* [Goal of the exercise]
Exactly how many lines of the data below include the string "gpsimd"? State the number and nothing more.

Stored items
* * * * * * *

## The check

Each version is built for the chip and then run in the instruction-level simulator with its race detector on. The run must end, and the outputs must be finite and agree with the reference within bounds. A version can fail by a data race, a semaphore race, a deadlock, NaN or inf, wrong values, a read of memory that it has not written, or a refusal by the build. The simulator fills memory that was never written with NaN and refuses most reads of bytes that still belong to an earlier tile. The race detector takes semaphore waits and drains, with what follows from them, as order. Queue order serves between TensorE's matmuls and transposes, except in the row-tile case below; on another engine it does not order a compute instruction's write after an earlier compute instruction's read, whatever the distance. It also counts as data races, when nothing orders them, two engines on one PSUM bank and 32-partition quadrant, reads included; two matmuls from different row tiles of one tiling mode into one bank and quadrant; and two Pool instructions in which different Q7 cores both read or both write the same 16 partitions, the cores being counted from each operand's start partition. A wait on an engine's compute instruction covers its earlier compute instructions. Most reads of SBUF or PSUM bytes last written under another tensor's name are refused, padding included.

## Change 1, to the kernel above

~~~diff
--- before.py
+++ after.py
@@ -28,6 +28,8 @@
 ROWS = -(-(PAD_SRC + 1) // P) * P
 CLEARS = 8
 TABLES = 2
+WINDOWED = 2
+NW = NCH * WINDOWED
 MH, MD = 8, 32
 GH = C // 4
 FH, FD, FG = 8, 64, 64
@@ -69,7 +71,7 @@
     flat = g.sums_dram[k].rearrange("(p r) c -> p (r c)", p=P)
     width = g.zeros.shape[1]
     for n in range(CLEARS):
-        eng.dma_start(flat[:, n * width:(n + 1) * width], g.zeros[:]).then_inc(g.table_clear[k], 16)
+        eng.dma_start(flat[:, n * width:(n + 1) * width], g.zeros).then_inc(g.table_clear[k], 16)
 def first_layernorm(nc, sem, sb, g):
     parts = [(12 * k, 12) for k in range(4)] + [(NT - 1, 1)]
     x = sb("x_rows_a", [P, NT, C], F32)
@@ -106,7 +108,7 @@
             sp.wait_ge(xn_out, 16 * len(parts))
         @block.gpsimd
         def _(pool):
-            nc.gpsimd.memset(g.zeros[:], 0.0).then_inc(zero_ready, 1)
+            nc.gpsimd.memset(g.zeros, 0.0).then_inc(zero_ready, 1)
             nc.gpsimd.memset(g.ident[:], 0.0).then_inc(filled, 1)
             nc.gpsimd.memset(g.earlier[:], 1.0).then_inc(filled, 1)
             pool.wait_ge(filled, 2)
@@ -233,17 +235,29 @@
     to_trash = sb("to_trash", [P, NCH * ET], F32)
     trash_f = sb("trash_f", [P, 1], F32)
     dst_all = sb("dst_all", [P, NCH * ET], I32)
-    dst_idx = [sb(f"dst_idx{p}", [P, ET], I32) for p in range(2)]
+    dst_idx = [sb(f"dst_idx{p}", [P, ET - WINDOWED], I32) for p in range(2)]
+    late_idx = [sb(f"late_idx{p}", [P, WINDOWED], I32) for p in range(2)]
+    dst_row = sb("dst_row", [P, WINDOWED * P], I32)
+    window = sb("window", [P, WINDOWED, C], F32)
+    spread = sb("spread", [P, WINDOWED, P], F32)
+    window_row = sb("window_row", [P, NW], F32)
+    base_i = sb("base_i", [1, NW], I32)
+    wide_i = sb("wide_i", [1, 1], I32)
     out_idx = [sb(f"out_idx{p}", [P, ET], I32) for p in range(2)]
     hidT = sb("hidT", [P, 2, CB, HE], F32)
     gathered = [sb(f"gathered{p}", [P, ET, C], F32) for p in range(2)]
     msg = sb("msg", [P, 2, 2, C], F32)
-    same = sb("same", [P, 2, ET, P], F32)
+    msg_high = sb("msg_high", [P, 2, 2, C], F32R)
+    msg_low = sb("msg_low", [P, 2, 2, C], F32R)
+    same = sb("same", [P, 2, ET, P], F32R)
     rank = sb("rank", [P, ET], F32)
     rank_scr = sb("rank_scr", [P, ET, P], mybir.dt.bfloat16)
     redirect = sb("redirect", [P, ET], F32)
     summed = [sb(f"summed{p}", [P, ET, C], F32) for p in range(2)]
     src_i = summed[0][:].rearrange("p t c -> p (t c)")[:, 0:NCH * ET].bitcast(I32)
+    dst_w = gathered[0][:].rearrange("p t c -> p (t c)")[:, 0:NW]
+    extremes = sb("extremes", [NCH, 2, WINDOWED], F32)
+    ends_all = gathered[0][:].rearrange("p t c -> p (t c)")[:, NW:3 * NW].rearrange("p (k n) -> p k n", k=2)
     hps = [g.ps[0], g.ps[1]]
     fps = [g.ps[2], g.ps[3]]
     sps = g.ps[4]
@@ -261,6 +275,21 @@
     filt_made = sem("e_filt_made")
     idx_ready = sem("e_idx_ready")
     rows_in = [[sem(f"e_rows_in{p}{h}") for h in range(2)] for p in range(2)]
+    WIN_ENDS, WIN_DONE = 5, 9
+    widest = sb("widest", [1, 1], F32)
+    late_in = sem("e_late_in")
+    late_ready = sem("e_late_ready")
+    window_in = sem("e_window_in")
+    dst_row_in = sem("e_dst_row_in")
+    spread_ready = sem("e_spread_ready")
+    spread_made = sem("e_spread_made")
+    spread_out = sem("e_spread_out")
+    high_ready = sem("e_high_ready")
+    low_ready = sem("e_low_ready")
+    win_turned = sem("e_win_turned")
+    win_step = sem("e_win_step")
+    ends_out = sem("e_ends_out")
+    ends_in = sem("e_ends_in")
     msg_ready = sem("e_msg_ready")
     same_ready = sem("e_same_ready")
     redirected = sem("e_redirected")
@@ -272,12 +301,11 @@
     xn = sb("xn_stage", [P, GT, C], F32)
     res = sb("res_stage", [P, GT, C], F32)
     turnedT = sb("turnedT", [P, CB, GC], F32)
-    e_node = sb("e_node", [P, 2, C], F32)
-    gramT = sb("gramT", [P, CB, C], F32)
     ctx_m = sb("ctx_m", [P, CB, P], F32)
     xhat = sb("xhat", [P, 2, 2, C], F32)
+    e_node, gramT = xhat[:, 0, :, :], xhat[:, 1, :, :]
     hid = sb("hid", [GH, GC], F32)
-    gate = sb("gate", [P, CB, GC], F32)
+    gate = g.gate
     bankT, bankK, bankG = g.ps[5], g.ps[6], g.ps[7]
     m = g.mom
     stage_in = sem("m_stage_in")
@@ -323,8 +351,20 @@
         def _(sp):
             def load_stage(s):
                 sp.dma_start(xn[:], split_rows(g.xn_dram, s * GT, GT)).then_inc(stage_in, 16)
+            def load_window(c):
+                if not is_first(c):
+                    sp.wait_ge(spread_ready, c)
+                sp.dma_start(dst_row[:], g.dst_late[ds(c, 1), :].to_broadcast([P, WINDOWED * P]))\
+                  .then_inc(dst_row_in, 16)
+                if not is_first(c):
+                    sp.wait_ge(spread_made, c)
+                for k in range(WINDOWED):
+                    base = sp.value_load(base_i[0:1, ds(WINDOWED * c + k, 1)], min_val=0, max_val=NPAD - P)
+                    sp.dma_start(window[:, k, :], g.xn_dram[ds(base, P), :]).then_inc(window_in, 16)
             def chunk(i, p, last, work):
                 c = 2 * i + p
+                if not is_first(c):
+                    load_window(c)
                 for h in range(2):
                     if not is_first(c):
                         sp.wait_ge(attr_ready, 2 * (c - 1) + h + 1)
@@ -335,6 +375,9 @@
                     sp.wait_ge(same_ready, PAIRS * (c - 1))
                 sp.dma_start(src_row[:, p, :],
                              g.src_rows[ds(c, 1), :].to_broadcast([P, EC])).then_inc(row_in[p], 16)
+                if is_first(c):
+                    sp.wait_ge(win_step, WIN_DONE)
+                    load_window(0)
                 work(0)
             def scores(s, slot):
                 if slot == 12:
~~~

* * * * * * *

* [Response for this exercise]
5